Head coach Jim Harbaugh is headed back to the NFL.
Less than three weeks after leading the Michigan Wolverines to the program’s first national championship since 1997, Harbaugh is leaving his alma mater to become the head coach of the Los Angeles Chargers. The team went 5-12 this past season.
ladies and gentlemen, we got him.
— Los Angeles Chargers (@chargers) January 25, 2024
“Jim Harbaugh is football personified, and I can think of no one better to lead the Chargers forward,” Chargers Owner and Chairman of the Board Dean Spanos said, according to the team’s official site.
This is the second time Harbaugh has jumped from coaching college to professional football. He left Stanford for the San Francisco 49ers in January 2011, four days after winning the Orange Bowl with the Cardinal. In his four seasons in San Fran, he led the 49ers to three straight seasons with at least 11 wins and to Super Bowl XLVII (where he lost to his brother, John, and the Baltimore Ravens).
Following an 8-8 season with the 49ers in 2014, the sides parted ways and Harbaugh answered the call to be the head coach at Michigan, the place it all began for him as a quarterback from 1982-86.
Harbaugh found success in Michigan, like he has at every other stop along the way. He restored the Wolverines to the top of the college football world during his nine-season tenure there, which culminated in his team’s national championship on Jan. 8. Despite a 15-0 record, Harbaugh’s final season in Ann Arbor was perhaps the most tumultuous; he was twice suspended for three games each, but he returned for the postseason and Michigan’s memorable run to the title.
During the award ceremony that night, Harbaugh mentioned God.
“It was a journey — a spiritual journey,” Harbaugh told ESPN’s Rece Davis. “I just took counsel from God, the Holy Spirit. This team, everybody, unanimous support for each other.”
He also mentioned leaning on the counsel of God during his postgame press conference later that night, and also during the March for Life on Jan. 19, when he was asked by Jon Root about what keeps him grounded amid interviews for potential NFL jobs.
— Jon Root (@JonnyRoot_) January 19, 2024
Harbaugh also told Root that an astonishing 70 of his players on the national-championship team were baptized during the 2023 season, which is more than half of Michigan’s roster.
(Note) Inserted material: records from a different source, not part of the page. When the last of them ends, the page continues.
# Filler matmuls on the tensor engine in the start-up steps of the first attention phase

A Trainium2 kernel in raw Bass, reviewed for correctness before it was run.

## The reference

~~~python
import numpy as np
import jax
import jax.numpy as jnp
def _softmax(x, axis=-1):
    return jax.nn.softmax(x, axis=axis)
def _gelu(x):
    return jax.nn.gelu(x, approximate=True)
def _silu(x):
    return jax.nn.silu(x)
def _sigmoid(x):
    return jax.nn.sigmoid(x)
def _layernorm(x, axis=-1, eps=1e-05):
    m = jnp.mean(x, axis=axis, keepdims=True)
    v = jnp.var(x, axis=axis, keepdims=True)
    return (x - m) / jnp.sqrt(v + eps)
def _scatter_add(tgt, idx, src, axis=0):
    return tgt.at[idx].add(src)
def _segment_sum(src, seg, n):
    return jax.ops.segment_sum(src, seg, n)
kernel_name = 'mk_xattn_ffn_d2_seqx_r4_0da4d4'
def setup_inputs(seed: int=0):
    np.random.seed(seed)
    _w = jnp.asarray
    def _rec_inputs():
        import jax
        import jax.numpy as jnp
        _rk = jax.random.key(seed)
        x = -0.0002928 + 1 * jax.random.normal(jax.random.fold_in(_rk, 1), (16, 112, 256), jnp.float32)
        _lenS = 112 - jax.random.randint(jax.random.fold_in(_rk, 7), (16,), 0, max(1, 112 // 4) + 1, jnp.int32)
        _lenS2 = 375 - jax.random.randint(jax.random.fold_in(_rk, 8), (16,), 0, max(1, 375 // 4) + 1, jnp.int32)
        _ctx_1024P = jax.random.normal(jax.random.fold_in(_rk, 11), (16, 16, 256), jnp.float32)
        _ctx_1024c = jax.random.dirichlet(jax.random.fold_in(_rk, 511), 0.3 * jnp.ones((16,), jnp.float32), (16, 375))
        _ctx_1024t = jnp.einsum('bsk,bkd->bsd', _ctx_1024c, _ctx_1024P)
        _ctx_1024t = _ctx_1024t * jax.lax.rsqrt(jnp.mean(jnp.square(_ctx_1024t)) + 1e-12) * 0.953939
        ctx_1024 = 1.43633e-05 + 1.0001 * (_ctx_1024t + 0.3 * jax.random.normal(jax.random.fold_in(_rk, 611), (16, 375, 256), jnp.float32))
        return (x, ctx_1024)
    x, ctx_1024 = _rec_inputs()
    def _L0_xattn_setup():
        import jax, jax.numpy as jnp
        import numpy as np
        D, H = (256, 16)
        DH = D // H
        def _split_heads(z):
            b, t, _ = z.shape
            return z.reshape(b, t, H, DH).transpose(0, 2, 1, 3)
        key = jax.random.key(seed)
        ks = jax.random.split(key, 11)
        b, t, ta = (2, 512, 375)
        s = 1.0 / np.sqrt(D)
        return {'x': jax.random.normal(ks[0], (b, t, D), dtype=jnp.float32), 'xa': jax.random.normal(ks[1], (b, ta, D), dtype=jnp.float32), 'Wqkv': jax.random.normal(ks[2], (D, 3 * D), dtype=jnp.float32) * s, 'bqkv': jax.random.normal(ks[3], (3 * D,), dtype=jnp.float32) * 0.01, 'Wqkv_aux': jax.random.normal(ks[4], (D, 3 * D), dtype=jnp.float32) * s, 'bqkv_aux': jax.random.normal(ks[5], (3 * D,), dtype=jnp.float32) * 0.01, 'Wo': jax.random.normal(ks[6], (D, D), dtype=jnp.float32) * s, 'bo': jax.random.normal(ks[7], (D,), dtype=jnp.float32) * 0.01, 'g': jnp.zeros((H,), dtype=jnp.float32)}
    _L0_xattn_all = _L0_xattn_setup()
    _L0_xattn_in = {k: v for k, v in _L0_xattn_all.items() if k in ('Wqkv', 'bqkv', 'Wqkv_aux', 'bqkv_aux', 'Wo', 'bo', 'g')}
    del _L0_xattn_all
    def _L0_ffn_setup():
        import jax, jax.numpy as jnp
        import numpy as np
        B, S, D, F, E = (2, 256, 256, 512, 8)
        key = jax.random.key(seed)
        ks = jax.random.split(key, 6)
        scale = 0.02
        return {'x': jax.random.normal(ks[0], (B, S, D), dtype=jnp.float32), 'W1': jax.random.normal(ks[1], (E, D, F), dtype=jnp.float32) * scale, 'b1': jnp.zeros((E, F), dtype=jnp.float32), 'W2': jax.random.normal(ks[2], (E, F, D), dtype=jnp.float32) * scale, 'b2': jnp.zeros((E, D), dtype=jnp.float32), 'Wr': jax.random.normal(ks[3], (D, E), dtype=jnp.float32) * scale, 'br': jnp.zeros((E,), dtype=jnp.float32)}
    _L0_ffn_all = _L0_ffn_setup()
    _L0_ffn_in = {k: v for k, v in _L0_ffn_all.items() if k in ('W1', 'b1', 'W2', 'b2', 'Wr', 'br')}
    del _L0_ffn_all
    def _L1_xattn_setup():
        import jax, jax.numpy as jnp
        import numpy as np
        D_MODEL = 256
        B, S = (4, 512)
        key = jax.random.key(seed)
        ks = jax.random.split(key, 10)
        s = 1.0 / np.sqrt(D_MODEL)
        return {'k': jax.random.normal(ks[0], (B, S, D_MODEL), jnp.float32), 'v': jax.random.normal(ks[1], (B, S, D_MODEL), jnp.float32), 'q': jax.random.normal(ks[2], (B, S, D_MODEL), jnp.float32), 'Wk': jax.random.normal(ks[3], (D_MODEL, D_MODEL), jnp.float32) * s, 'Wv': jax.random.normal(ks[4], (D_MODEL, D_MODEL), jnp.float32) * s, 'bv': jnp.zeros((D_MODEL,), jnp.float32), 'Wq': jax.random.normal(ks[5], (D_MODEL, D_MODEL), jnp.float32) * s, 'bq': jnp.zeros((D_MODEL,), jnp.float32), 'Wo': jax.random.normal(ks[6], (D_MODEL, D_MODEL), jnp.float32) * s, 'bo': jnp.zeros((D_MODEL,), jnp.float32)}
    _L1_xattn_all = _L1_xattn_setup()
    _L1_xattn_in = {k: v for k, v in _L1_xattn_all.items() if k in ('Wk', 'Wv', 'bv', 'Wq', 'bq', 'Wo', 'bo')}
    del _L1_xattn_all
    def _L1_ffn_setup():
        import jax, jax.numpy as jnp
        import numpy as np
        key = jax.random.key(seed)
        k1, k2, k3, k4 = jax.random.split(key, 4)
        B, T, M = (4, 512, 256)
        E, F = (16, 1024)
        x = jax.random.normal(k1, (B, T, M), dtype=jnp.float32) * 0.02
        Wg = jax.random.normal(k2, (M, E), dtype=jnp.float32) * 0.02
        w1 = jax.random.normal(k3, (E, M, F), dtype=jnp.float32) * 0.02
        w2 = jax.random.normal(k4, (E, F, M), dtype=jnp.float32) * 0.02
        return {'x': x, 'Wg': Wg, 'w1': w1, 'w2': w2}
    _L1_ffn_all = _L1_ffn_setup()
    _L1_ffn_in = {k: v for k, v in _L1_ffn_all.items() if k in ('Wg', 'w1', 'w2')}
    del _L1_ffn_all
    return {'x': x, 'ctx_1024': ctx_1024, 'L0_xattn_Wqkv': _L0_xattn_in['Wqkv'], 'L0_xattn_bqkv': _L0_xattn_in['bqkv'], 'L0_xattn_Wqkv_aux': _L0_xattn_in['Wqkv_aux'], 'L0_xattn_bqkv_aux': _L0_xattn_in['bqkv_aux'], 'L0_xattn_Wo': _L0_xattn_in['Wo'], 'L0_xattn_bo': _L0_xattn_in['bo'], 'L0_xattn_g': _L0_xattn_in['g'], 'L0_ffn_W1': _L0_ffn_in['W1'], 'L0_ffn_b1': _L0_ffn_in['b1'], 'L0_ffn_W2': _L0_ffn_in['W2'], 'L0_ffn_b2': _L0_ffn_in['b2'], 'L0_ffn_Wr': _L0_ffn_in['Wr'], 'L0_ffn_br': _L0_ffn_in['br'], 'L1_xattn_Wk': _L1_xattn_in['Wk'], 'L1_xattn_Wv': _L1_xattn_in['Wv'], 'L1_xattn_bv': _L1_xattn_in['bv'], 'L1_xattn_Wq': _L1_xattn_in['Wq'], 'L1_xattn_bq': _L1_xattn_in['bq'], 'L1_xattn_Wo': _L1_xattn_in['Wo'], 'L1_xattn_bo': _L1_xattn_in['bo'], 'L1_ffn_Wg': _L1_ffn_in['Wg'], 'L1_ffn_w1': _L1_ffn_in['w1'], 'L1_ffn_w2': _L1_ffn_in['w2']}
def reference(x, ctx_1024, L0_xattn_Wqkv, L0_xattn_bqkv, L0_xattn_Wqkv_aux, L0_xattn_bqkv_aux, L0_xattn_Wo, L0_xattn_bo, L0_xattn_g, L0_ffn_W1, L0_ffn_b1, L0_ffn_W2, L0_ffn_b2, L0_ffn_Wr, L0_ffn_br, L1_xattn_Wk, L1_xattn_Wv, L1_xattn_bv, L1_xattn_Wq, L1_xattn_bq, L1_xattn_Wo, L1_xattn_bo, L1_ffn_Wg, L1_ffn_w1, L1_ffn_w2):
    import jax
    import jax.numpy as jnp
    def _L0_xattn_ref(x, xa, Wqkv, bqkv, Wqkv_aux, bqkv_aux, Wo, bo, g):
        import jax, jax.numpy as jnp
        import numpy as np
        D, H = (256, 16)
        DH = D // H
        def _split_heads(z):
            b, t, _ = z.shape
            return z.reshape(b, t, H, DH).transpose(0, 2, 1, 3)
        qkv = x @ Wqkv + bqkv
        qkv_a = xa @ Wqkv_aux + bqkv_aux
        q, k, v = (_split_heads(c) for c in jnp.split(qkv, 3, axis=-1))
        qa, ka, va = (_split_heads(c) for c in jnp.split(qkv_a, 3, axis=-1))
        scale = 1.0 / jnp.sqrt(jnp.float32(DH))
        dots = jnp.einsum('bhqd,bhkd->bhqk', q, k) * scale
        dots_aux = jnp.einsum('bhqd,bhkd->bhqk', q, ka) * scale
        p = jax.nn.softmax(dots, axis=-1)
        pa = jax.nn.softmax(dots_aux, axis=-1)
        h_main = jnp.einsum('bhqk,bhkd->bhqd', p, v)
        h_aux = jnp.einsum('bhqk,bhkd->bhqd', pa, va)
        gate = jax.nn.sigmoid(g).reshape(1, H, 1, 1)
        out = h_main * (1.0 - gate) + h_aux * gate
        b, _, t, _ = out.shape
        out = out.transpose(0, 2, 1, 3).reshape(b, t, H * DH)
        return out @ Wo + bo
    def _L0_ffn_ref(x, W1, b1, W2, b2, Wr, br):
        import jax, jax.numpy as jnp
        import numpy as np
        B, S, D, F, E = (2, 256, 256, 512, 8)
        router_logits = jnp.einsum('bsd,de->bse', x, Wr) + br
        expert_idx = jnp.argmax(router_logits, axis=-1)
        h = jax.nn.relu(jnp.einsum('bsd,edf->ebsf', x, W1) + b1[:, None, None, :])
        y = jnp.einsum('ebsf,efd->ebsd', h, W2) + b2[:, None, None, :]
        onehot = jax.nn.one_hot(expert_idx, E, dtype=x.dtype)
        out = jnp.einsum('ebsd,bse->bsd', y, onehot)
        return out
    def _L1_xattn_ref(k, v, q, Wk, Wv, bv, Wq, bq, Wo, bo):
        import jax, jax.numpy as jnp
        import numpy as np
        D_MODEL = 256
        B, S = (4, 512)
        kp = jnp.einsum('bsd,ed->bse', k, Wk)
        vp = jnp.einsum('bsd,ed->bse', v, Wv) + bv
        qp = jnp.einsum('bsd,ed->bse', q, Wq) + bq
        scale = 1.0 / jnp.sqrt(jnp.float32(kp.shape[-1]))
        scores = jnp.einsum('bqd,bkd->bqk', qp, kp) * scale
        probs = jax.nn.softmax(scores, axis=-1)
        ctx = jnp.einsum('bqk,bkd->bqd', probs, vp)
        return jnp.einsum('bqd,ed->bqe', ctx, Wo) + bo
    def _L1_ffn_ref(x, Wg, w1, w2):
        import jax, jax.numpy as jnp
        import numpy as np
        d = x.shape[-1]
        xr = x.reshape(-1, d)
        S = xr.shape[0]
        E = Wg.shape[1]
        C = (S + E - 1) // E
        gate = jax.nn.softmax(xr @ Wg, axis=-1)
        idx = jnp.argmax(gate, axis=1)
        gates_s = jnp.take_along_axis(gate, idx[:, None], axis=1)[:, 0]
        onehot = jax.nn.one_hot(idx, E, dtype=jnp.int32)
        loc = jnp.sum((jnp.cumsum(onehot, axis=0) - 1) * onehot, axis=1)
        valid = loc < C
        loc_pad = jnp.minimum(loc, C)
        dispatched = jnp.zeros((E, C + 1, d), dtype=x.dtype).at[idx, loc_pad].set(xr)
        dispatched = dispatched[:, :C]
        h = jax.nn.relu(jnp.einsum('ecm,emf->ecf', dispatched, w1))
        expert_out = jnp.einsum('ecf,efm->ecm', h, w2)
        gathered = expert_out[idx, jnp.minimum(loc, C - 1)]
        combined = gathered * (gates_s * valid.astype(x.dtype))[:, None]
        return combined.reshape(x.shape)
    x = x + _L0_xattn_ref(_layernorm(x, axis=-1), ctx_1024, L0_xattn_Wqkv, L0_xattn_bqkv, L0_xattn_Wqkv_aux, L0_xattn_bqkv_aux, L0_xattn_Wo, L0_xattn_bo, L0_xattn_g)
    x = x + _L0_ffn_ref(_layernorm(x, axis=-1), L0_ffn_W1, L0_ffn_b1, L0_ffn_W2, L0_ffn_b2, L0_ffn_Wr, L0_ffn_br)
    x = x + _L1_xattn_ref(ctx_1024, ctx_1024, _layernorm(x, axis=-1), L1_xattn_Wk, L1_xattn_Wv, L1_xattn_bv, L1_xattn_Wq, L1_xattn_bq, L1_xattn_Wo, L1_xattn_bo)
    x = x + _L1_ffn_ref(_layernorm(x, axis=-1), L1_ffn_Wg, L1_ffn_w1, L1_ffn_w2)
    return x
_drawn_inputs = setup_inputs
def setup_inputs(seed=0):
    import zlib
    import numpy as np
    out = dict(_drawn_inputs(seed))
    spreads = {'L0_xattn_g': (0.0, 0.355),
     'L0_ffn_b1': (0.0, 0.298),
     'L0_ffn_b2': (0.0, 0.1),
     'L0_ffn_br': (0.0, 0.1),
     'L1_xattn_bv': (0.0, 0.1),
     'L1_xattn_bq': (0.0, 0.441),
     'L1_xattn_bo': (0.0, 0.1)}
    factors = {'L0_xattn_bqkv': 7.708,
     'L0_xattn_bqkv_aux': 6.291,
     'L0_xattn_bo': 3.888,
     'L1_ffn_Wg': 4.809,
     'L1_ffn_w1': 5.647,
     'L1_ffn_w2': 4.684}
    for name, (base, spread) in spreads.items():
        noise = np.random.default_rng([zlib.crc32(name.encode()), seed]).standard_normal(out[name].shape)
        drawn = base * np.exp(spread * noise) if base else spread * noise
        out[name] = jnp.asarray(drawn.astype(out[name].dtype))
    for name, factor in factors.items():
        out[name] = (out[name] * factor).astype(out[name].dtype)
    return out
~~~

Numerous Wolverine players were outspoken about their faith in Christ and talked about the spiritual unity in the locker room.
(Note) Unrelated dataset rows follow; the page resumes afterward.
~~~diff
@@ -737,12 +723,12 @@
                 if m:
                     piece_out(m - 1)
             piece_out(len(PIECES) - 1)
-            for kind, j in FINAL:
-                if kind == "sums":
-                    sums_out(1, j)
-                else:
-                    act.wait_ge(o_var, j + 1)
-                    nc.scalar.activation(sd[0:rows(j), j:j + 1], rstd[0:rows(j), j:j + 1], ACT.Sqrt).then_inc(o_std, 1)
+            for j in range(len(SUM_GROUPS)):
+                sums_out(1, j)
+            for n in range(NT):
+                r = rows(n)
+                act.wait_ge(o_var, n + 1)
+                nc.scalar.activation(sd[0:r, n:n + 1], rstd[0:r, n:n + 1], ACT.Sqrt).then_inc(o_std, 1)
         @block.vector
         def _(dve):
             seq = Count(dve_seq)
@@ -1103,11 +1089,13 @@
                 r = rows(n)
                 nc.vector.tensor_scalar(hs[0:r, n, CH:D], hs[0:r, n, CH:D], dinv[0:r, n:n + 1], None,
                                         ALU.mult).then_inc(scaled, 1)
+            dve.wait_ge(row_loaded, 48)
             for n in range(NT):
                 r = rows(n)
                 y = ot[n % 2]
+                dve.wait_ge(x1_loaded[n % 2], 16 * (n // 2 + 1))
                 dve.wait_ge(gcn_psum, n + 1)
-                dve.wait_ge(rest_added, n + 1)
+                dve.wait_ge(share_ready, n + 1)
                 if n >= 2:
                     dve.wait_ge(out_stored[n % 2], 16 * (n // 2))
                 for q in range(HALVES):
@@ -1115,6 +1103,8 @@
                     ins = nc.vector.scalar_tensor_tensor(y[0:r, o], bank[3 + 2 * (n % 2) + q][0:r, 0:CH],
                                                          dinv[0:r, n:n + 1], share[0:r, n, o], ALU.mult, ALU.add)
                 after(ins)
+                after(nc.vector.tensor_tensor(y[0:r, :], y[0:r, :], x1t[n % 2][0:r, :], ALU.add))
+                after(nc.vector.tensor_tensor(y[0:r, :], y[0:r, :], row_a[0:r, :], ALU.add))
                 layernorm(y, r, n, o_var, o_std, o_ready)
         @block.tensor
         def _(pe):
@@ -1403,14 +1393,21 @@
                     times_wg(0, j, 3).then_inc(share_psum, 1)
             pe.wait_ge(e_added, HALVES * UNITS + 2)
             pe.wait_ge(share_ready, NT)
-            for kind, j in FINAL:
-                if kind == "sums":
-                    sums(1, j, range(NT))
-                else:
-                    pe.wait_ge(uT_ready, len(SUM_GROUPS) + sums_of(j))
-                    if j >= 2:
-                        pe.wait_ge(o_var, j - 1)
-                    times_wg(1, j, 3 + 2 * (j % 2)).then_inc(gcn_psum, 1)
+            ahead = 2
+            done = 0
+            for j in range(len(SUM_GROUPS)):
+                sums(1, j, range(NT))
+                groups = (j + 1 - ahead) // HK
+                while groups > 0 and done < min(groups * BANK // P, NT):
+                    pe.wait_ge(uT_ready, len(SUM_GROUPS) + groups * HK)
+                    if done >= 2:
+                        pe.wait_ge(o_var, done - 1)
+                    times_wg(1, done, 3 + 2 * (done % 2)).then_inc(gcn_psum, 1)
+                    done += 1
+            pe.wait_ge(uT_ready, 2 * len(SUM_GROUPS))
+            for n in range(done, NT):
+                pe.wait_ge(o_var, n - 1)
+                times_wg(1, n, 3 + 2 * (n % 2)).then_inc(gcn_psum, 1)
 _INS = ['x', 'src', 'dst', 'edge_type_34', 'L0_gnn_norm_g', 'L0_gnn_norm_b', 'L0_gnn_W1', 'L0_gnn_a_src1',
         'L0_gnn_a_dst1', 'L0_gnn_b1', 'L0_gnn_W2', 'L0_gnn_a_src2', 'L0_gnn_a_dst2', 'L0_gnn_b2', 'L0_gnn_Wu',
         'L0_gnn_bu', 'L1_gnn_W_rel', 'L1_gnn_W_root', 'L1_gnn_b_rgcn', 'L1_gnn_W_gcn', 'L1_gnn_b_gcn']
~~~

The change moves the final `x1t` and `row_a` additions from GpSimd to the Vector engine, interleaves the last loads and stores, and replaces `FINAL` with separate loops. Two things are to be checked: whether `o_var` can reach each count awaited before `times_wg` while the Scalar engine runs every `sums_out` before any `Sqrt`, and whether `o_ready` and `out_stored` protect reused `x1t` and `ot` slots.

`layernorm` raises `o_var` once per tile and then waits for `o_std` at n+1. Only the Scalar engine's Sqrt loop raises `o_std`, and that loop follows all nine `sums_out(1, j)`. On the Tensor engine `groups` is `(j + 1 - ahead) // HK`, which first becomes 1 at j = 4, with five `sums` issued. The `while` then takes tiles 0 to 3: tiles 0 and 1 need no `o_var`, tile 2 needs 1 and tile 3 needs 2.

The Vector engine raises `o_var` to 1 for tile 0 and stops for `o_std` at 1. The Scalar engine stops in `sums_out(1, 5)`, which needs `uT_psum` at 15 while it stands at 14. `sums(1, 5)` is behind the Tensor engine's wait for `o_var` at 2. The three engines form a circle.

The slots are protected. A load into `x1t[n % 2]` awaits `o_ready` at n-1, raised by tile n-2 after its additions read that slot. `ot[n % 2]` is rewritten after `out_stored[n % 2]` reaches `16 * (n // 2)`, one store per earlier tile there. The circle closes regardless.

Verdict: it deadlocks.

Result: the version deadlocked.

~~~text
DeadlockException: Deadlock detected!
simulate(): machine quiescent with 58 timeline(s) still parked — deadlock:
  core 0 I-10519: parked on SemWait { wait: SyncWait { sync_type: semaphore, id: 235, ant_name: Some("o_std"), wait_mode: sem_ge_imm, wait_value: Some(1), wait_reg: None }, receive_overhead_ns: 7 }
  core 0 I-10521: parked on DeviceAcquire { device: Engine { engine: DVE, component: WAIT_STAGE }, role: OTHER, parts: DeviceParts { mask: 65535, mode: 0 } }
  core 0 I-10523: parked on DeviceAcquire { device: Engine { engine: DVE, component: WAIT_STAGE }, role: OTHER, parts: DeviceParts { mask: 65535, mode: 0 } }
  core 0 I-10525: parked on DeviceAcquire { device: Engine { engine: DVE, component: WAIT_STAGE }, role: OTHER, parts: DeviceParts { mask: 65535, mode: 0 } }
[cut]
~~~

Harbaugh, who has taken multiple trips to Peru for mission work, was asked about his faith in the days leading up to Michigan’s College Football Playoff semifinal win against Alabama.
“I have a feeling that if Jesus would have come back now in this era, I suppose that many of the Biblical analogies and teachings would be about sports, as well as agriculture, maybe a combination of the two,” Harbaugh said, according to the Detroit Free Press. “Solomon would have been a great coach, too. I have that feeling.
“Jesus would have been a five-star. He would have been a five-star player, no doubt about it. He would have been a Hall of Fame coach.”
Now that his days at Michigan are over, Harbaugh is ready to write his next chapter with the Chargers, the franchise with which he spent the 1999 and 2000 seasons as a player. Yet even in the uncertainties of a new chapter, Harbaugh knows the Lord is the same yesterday, today and forever, and His counsel is always sure.